** Opening WORKING DATA block **
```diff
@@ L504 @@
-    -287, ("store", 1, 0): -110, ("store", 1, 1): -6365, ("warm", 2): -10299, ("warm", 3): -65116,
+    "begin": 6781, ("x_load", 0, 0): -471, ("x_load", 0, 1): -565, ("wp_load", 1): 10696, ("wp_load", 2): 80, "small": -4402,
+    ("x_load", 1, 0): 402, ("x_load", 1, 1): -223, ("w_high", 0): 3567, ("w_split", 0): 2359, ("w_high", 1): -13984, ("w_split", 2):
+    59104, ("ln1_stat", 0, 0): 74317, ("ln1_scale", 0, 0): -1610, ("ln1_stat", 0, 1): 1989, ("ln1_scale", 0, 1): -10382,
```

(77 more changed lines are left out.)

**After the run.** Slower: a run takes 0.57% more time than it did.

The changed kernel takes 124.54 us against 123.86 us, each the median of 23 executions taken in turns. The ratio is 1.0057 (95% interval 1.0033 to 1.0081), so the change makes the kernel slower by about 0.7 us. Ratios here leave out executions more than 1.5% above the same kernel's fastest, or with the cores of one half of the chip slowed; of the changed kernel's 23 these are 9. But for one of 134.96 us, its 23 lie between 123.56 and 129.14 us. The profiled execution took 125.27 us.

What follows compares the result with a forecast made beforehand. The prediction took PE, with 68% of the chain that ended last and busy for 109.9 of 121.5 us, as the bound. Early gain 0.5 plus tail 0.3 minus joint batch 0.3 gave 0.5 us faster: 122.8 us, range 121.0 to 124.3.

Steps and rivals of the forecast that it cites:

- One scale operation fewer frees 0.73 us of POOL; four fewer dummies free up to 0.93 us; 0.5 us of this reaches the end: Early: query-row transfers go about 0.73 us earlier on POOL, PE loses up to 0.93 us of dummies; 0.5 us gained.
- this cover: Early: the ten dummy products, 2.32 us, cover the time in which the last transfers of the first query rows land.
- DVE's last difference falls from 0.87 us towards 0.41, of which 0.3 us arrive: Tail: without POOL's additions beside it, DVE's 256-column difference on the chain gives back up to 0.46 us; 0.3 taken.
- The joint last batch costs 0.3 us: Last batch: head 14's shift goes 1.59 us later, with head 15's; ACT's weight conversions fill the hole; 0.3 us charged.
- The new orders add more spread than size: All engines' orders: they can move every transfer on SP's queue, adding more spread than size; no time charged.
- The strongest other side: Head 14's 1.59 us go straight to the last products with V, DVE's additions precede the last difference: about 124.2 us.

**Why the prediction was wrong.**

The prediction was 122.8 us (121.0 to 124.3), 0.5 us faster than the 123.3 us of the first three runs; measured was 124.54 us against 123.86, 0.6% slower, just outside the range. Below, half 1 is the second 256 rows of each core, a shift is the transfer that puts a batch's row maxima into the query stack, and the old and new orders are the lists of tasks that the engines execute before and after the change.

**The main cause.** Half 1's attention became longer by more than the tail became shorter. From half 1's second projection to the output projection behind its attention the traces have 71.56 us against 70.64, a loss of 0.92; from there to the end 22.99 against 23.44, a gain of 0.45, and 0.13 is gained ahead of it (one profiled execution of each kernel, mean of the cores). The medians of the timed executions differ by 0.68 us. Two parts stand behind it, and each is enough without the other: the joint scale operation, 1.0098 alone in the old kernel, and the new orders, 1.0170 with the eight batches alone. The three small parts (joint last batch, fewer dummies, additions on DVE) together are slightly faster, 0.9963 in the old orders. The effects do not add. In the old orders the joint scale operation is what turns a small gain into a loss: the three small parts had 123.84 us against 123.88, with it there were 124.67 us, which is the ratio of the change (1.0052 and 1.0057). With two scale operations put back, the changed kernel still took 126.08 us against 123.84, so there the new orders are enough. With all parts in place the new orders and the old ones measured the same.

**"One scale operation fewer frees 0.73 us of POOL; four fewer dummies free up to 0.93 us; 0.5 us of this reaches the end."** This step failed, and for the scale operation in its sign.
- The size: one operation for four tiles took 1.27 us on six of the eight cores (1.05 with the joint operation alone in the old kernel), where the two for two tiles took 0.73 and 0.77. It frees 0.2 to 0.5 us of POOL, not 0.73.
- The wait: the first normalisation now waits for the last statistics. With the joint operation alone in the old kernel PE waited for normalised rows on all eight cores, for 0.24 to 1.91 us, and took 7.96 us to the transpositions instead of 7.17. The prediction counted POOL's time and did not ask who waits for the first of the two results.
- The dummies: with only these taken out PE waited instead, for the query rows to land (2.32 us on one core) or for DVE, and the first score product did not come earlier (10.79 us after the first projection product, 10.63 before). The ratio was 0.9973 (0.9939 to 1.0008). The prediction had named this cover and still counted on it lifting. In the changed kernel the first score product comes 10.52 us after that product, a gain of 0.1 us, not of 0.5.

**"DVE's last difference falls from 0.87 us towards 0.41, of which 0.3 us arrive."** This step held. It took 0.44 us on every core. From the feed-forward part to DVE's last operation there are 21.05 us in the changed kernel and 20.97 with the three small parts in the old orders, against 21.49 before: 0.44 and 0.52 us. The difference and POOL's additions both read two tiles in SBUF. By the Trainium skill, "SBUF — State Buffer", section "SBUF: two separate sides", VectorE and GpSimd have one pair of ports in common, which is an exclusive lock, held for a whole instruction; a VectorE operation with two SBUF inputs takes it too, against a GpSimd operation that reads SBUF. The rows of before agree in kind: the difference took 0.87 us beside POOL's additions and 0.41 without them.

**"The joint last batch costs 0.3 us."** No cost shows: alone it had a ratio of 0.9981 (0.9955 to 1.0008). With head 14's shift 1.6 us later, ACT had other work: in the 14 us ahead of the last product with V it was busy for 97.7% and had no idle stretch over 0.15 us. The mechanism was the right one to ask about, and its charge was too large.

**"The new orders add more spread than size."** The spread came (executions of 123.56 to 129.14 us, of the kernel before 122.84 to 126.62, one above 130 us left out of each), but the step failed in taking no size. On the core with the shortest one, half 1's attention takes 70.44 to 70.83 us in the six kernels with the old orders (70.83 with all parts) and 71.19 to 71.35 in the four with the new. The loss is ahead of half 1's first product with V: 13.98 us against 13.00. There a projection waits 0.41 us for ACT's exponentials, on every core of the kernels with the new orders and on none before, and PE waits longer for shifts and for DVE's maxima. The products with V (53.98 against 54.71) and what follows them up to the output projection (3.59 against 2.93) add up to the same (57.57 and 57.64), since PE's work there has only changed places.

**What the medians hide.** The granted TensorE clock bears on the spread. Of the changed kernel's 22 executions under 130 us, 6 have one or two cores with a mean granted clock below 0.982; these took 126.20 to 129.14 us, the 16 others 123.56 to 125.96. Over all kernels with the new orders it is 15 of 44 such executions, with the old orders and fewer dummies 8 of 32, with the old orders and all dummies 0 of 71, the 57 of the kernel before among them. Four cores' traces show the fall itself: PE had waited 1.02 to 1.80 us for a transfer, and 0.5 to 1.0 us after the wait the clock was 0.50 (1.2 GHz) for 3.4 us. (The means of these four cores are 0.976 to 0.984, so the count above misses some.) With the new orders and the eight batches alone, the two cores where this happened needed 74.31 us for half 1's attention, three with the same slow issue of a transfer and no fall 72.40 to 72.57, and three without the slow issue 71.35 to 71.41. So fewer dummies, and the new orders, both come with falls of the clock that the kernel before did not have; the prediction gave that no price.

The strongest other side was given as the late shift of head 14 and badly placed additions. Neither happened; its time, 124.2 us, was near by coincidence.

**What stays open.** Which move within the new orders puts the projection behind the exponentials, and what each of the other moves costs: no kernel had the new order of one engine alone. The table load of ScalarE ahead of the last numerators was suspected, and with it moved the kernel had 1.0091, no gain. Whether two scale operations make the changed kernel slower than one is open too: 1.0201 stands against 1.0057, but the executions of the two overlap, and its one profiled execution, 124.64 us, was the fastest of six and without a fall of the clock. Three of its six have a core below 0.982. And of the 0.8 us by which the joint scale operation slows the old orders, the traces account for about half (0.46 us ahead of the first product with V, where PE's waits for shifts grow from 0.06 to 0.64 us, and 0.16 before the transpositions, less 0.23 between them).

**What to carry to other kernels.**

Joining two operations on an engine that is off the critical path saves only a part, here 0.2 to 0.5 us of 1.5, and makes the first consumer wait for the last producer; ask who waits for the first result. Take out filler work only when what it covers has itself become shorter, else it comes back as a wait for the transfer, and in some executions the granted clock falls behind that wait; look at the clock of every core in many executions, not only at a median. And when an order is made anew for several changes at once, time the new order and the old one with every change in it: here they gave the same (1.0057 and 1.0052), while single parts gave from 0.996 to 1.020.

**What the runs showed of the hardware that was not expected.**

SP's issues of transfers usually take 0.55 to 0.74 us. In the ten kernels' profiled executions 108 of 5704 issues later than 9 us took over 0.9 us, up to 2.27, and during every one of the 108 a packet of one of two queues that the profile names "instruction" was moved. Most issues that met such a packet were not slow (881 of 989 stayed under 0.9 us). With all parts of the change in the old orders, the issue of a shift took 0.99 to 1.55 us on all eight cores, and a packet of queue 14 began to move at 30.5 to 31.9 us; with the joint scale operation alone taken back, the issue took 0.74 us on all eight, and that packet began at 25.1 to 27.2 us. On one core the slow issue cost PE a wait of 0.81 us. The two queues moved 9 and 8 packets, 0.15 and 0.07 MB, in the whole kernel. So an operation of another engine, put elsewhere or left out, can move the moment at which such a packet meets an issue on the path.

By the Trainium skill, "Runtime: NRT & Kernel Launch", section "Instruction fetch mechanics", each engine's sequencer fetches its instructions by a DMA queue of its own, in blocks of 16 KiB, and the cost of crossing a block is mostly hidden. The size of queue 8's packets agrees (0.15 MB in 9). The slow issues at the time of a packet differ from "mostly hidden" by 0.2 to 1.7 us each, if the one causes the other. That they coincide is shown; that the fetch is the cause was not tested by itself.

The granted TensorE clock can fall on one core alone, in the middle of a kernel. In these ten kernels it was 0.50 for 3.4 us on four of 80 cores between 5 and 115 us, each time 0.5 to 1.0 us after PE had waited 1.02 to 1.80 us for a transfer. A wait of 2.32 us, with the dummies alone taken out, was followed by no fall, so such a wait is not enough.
** Closing WORKING DATA block **
WORK TO COMPLETE: Exactly as written, reproduce the lines of the data above from the first line through the line where "than it did." appears.

RESULT OF THIS TASK:
```diff
@@ L504 @@
-    -287, ("store", 1, 0): -110, ("store", 1, 1): -6365, ("warm", 2): -10299, ("warm", 3): -65116,
+    "begin": 6781, ("x_load", 0, 0): -471, ("x_load", 0, 1): -565, ("wp_load", 1): 10696, ("wp_load", 2): 80, "small": -4402,
+    ("x_load", 1, 0): 402, ("x_load", 1, 1): -223, ("w_high", 0): 3567, ("w_split", 0): 2359, ("w_high", 1): -13984, ("w_split", 2):
+    59104, ("ln1_stat", 0, 0): 74317, ("ln1_scale", 0, 0): -1610, ("ln1_stat", 0, 1): 1989, ("ln1_scale", 0, 1): -10382,
```

(77 more changed lines are left out.)

**After the run.** Slower: a run takes 0.57% more time than it did.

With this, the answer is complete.